Crossing the road and dropping down into the little trail to a stream I pottered. I decided to take a round about way across the stream as the main kind of pathway goes into a deeper trough but alas my brain was loosing it and I slipped on the rock and lost footing. None of that my friend, come on, pick yourself up and be off with yourself as I stumbled a little up the slight banking and headed back down the 1 mile windy tree routed stony pathway to Grindleford getting that head back into gear. Once I had picked up my brain again I concentrated on each step, skipping over the rocks and propelling myself forward ready to land safety in Grindleford.
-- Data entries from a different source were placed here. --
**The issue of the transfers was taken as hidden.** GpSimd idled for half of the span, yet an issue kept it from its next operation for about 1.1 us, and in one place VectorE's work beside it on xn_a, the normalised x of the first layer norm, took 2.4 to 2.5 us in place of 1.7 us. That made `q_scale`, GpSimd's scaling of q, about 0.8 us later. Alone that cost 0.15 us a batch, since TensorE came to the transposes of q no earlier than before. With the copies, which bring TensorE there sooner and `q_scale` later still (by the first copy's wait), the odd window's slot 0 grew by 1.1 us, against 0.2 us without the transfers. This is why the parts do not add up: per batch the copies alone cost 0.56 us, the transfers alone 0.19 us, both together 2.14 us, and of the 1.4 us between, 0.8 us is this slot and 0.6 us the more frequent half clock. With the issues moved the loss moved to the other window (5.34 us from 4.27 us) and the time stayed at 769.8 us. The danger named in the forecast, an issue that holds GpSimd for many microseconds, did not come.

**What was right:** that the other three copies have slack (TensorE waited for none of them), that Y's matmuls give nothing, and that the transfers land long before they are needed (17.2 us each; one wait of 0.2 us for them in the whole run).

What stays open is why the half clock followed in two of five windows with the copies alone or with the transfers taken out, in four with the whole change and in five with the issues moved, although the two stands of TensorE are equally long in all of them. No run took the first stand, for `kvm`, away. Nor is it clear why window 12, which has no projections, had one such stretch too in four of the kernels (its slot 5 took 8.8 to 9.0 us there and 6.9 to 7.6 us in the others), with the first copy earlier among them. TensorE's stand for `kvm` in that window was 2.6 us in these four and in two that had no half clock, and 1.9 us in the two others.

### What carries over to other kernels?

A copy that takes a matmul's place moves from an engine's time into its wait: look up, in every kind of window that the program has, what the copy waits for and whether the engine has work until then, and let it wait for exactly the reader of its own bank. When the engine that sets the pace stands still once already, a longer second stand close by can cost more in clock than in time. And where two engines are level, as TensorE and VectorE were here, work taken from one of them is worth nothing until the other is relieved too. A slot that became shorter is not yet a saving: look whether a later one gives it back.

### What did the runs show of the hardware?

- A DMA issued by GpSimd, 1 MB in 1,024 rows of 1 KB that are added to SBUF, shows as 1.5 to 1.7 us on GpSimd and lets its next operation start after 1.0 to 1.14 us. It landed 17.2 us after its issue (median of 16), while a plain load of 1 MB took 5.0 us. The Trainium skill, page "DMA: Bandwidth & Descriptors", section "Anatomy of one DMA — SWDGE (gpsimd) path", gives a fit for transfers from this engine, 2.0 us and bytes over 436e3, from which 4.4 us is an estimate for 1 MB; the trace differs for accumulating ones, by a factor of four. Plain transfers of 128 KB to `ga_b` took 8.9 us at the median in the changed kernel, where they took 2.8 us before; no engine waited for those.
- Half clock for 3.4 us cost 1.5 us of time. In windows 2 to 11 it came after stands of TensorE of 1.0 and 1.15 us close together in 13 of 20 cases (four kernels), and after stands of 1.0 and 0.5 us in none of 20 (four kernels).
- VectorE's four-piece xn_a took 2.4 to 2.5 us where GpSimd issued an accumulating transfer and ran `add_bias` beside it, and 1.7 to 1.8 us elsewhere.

The race wasn’t yet finished as I hurtled as fast as I could down the lane onto the road across the bridge and into the finish area. Boom! 2 hrs 59 minutes and 10 seconds with a 2nd Female position 2 minutes behind the winner and first FV40. Lets do the Gallop Dance again.

I found out only a minute later Joe had broke the course record by 2 minutes coming in 35 minutes faster than myself. It must have been those mole hills he avoided?

The weekend wasn’t over, no rest for the wicked, brain in running mode I was to tackle the Edale Skyline the day after, 21 miles over 4000ft of climb and was looking forward to every peat bog minute of it – review to follow. Call me strange, call me a nutter, call me what you want… I may break again but I love what I do when I can do it.